» **BRIEF**: Filter the entries for the word "issues". Copy each line in which it occurs.
----
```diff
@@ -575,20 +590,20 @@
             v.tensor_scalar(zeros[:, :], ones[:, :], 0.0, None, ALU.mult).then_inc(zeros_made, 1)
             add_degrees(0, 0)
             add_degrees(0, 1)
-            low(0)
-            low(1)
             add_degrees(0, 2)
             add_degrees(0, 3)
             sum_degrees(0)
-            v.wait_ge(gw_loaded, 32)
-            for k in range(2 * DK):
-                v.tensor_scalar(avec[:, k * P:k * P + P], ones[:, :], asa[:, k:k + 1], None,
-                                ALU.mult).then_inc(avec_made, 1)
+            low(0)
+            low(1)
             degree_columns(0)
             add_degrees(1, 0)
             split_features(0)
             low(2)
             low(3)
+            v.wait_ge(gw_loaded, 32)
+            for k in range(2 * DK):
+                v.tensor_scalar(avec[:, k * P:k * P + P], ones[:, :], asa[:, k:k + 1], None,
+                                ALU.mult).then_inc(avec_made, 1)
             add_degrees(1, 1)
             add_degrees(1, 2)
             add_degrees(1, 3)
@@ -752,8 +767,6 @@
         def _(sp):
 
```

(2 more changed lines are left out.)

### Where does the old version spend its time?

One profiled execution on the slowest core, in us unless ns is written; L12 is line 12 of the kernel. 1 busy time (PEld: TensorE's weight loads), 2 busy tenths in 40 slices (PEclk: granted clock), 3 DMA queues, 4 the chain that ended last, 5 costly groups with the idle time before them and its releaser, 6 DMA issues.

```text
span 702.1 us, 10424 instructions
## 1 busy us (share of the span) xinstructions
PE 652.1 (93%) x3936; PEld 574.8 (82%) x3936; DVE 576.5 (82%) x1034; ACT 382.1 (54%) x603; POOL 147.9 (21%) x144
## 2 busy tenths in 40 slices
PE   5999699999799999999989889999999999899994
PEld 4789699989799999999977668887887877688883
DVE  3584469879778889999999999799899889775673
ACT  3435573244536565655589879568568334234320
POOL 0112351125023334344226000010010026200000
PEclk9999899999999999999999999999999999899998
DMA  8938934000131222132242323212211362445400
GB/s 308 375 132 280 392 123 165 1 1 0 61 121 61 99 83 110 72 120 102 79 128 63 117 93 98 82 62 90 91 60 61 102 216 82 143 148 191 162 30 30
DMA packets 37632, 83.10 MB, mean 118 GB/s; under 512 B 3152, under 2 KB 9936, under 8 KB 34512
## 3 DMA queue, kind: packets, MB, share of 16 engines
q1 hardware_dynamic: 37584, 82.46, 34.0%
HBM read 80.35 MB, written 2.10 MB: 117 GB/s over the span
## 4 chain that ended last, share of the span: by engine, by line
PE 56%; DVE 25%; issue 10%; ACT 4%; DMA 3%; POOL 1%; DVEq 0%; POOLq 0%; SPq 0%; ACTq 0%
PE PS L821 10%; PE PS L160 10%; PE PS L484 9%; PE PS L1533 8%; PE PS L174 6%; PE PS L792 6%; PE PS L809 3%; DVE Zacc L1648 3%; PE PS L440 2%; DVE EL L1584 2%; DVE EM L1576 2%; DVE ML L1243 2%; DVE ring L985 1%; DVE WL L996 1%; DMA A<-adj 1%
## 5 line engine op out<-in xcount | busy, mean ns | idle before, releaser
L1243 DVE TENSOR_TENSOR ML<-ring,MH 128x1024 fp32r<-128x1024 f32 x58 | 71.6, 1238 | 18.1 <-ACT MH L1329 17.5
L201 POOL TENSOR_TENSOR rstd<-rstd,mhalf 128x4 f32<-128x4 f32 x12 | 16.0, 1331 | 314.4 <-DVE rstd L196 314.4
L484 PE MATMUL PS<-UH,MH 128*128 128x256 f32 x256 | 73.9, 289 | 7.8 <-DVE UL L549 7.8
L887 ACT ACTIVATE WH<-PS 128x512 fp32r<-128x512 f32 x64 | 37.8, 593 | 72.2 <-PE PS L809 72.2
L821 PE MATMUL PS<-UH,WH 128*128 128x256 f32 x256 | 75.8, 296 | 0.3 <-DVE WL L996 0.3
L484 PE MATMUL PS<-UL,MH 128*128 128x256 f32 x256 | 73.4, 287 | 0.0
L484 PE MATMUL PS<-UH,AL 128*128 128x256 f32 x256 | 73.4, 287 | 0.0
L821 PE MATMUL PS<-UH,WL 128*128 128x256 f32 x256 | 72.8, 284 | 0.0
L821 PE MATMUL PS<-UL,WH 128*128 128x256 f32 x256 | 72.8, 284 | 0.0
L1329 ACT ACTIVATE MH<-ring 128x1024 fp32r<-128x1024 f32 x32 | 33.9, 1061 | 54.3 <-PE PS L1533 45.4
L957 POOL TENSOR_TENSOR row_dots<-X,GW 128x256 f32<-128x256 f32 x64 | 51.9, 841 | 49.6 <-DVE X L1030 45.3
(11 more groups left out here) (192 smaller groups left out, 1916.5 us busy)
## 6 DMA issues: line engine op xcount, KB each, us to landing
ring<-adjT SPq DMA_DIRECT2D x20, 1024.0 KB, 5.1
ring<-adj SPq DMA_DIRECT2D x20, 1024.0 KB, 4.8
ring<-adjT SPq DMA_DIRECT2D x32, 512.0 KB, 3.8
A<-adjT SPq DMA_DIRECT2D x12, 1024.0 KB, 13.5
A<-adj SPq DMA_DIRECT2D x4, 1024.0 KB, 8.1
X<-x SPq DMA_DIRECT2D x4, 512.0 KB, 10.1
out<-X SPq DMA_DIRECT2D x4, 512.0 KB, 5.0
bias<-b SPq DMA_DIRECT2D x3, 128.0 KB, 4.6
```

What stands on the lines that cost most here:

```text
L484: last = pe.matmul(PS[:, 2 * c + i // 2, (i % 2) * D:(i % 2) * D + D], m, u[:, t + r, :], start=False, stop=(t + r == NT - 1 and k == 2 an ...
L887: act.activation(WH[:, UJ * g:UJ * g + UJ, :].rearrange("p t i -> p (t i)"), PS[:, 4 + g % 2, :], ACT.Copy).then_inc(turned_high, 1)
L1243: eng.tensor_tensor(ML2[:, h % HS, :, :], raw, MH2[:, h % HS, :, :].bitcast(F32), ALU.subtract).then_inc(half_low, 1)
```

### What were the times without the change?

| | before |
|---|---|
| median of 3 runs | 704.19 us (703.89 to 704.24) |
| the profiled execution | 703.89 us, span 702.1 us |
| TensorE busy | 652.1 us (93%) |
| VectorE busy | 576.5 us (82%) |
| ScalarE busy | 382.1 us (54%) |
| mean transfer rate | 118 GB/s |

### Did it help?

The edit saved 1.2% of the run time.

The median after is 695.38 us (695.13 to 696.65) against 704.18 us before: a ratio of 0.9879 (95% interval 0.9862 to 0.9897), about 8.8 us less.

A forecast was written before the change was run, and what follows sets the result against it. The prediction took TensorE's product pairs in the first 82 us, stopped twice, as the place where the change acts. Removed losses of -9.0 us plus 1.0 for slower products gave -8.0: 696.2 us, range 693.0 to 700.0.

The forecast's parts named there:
----
» **ANSWER TO THE EXERCISE**:
One profiled execution on the slowest core, in us unless ns is written; L12 is line 12 of the kernel. 1 busy time (PEld: TensorE's weight loads), 2 busy tenths in 40 slices (PEclk: granted clock), 3 DMA queues, 4 the chain that ended last, 5 costly groups with the idle time before them and its releaser, 6 DMA issues.
## 6 DMA issues: line engine op xcount, KB each, us to landing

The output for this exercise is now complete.